--- DATA EXCERPTS ---
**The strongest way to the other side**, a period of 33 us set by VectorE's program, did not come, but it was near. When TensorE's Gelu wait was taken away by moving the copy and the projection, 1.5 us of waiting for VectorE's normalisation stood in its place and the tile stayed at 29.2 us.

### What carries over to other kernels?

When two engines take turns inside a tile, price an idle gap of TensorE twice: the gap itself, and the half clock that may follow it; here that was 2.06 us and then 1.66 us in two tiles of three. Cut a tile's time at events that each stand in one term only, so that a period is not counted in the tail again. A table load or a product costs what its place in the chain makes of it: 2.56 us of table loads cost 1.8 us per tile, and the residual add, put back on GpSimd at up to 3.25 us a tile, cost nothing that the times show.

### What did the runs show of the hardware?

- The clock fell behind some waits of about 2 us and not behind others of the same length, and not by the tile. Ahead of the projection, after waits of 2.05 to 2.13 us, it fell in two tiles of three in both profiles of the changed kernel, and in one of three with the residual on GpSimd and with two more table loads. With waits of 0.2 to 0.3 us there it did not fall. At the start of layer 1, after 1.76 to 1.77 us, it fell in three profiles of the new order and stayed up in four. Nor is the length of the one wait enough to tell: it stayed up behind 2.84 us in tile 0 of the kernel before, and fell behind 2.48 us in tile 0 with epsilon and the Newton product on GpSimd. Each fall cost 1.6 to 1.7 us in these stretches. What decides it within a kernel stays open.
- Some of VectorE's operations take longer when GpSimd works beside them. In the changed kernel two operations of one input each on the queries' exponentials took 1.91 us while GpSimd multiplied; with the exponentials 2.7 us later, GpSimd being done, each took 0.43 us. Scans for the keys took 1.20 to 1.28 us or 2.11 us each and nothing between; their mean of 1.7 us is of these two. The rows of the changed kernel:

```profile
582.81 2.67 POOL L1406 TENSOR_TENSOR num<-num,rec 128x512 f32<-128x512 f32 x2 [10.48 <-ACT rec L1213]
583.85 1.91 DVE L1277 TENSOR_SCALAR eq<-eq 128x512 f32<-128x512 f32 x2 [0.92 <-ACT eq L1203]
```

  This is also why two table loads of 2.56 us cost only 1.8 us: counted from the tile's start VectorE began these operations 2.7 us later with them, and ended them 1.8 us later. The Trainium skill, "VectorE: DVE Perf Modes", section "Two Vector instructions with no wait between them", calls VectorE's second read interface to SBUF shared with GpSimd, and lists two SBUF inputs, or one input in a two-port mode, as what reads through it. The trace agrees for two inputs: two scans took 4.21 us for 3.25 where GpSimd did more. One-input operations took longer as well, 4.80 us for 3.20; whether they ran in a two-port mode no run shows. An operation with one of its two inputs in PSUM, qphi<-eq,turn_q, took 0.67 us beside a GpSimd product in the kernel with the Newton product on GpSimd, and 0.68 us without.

==

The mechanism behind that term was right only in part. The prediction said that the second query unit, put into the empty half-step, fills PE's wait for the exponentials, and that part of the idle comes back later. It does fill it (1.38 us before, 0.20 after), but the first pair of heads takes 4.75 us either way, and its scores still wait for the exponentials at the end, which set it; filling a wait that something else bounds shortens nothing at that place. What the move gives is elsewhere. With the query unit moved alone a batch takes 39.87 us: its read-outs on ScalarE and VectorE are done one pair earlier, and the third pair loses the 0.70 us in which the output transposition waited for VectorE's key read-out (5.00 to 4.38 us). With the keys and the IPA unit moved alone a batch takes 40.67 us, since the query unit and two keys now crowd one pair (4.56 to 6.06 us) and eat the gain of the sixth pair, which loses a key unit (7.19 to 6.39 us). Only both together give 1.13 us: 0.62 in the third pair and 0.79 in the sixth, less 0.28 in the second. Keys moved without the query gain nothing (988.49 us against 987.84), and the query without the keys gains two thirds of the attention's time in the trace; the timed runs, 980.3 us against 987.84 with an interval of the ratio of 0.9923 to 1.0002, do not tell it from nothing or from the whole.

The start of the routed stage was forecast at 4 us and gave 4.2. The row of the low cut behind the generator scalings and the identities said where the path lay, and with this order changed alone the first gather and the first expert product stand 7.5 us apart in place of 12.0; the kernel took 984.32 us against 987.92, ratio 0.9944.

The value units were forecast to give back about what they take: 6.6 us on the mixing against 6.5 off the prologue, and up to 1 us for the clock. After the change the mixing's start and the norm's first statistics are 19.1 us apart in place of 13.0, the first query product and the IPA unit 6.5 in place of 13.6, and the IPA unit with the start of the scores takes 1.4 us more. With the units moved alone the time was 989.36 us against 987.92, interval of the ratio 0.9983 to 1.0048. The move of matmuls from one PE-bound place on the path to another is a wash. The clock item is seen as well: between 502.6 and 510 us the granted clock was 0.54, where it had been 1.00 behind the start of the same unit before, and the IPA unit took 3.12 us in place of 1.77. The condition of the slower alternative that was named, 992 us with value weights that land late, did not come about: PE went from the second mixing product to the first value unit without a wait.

--- ABOUT THIS EXERCISE ---
Within the listing above, locate the line containing "### What did the runs show of the hardware?" and the line containing "- The clock". Reproduce those two lines and all lines between them exactly, with nothing added.

--- REPLY TO THE EXERCISE ---
### What did the runs show of the hardware?

- The clock fell behind some waits of about 2 us and not behind others of the same length, and not by the tile. Ahead of the projection, after waits of 2.05 to 2.13 us, it fell in two tiles of three in both profiles of the changed kernel, and in one of three with the residual on GpSimd and with two more table loads. With waits of 0.2 to 0.3 us there it did not fall. At the start of layer 1, after 1.76 to 1.77 us, it fell in three profiles of the new order and stayed up in four. Nor is the length of the one wait enough to tell: it stayed up behind 2.84 us in tile 0 of the kernel before, and fell behind 2.48 us in tile 0 with epsilon and the Newton product on GpSimd. Each fall cost 1.6 to 1.7 us in these stretches. What decides it within a kernel stays open.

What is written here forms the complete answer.